Elsewhere in the rites of the sacred liturgy, the Sign of the Cross became a widespread gesture. As a signing of the forehead, it was already a component of the baptismal rites in the third century. St. Basil the Great (+379) claimed that this practice had been handed down from the apostles. In the rites of extreme unction, the anointing of the five senses represented by five different parts of the body (eyebrows, ears, nostrils, hands, and lips) by tracing a cross with the oil of the sick had arisen by the ninth century.

By the eleventh century, the practice of signing oneself with the Cross not only on the forehead but also on the lips and over the heart had appeared as a preparation for hearing the Gospel at Mass.

From the beginning, the making of the Sign of the Cross was understood as a spiritual defense against demonic attacks. St. Anthony the Abbot had frequent recourse to the Sign of the Cross for this purpose.

The subject of the image of Cross is so vast that we can only address one further chapter of its long history here, namely, the remarkable role of the image of the Cross on the French and Belgian battlefields of World War I.

A Much-Needed Reminder

Much of the fighting during the First World War transpired across French and Belgian countryside terrain dotted with roadside crosses, largely in the form of crucifixes. Amid the horrific carnage and misery of the fighting that claimed the lives of so many soldiers, these crucifixes became a source of comfort not only to Catholic soldiers but also to those of other faiths who came to recognize a certain similitude between their own battle scars and the wounds of Christ: “Tommies [British soldiers] who may never before have seen crucifixes were attracted to the wayside calvaries they came across in France and Belgium” (K. Inglis, Foreword to Annette Becker, War and Faith: Religious Imagination in France, 1914-1930, Oxford, Berg, 1998, p. x).

These men of different faiths also noticed that in many cases these rural shrines of Calvary miraculously survived in the midst of landscapes of otherwise total devastation from the fighting.

A particularly striking example of this could be seen for many years in the cemetery of the French town of Ypres, where a wayside Calvary scene survived amid thousands of German shells that rained down during the fighting, one of which became lodged in the space between one of Christ’s outstretched arms and the wood of the cross without doing any harm to the image.
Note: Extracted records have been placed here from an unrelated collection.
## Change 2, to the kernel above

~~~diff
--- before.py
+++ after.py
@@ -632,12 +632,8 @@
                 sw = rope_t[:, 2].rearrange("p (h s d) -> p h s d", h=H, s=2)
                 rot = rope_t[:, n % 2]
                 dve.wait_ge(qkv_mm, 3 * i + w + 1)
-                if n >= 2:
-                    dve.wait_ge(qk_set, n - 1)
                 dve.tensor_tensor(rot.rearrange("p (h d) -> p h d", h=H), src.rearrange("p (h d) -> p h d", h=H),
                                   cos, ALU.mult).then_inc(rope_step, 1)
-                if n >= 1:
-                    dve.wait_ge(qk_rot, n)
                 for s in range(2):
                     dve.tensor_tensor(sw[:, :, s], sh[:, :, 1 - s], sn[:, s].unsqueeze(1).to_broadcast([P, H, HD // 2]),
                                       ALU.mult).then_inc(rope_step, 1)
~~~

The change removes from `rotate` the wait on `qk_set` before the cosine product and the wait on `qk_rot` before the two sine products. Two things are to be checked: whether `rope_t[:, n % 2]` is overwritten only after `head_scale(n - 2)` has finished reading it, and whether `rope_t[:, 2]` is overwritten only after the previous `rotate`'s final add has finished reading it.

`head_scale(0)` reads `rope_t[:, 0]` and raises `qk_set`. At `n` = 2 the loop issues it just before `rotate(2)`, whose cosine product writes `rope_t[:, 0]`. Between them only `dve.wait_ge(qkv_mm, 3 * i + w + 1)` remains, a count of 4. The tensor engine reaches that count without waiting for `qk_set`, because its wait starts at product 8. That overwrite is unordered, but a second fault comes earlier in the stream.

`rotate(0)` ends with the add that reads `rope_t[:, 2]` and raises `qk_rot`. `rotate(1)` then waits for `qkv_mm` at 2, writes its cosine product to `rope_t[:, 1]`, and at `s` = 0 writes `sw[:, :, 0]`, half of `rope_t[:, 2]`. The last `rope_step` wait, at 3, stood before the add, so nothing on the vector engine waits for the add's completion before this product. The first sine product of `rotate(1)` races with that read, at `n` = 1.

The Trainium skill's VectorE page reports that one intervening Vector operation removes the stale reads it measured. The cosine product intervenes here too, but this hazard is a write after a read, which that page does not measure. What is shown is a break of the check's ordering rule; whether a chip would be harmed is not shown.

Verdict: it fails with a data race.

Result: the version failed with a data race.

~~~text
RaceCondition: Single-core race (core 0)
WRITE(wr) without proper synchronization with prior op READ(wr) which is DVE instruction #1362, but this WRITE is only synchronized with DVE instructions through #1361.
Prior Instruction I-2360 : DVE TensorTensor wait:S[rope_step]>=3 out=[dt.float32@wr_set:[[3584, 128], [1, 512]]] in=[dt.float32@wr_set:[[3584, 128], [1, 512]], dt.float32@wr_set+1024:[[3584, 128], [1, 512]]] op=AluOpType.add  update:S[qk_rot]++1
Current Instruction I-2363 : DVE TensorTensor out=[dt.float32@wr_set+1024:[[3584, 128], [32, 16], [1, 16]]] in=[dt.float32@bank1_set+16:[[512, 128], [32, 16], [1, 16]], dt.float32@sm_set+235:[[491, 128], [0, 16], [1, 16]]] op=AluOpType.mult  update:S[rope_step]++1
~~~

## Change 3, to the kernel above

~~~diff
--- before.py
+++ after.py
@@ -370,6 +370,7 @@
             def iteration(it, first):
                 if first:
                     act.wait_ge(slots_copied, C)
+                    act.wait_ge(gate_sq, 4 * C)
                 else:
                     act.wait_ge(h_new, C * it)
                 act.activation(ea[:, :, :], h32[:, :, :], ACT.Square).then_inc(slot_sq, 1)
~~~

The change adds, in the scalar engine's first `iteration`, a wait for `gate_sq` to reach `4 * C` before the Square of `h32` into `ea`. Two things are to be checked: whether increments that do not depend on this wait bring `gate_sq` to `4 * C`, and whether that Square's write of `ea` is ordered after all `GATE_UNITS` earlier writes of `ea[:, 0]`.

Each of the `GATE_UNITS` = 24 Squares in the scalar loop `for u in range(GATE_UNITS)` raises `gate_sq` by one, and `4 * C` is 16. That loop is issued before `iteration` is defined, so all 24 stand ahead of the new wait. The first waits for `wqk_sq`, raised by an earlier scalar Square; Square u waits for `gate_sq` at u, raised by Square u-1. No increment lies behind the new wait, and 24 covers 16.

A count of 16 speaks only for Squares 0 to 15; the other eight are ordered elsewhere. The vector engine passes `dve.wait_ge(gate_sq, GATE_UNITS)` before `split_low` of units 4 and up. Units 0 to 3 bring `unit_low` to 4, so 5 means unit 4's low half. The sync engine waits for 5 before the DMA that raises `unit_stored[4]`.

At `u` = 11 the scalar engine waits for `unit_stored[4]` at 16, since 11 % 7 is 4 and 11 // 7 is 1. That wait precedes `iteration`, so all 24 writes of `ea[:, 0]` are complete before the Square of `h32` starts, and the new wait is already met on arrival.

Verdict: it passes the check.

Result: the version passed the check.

One British soldier was to fashion his own personal image of the Cross from his very close brush with death on the battlefield. In June of 1917 Rifleman Vincent Sabini was shot in the knee during fighting in Messines, Belgium. After recovering from his wound, he had the bullet extracted from his leg made into a crucifix that he wore around his neck for the rest of his life as an expression of his gratitude to God for having survived the battle.

Another British soldier named John Scollen made a little cross to send home to his wife and children with a farewell letter addressed to them just days before his death in battle in July of 1916 (Alexander Saunders, “Crucifix, Calvary, and Cross: Materiality and Spirituality in Great War Landscapes,” World Archaeology, volume 35, n. 1 [2003], pp. 14-16).

The solemnity of the Exaltation of the Holy Cross on September 14 serves as a much-needed reminder of the mystery of Good Friday and how that mystery touches every aspect of our lives. Each Sign of the Cross we make, from the Sign of the Cross we trace upon ourselves upon waking in the morning to the Sign of the Cross we make each time we pass a Catholic Church, takes us back in spirit to Golgotha and the love of God supremely revealed there.

May the Sign of the Cross protect us from every temptation and every evil until we are safely home in Heaven.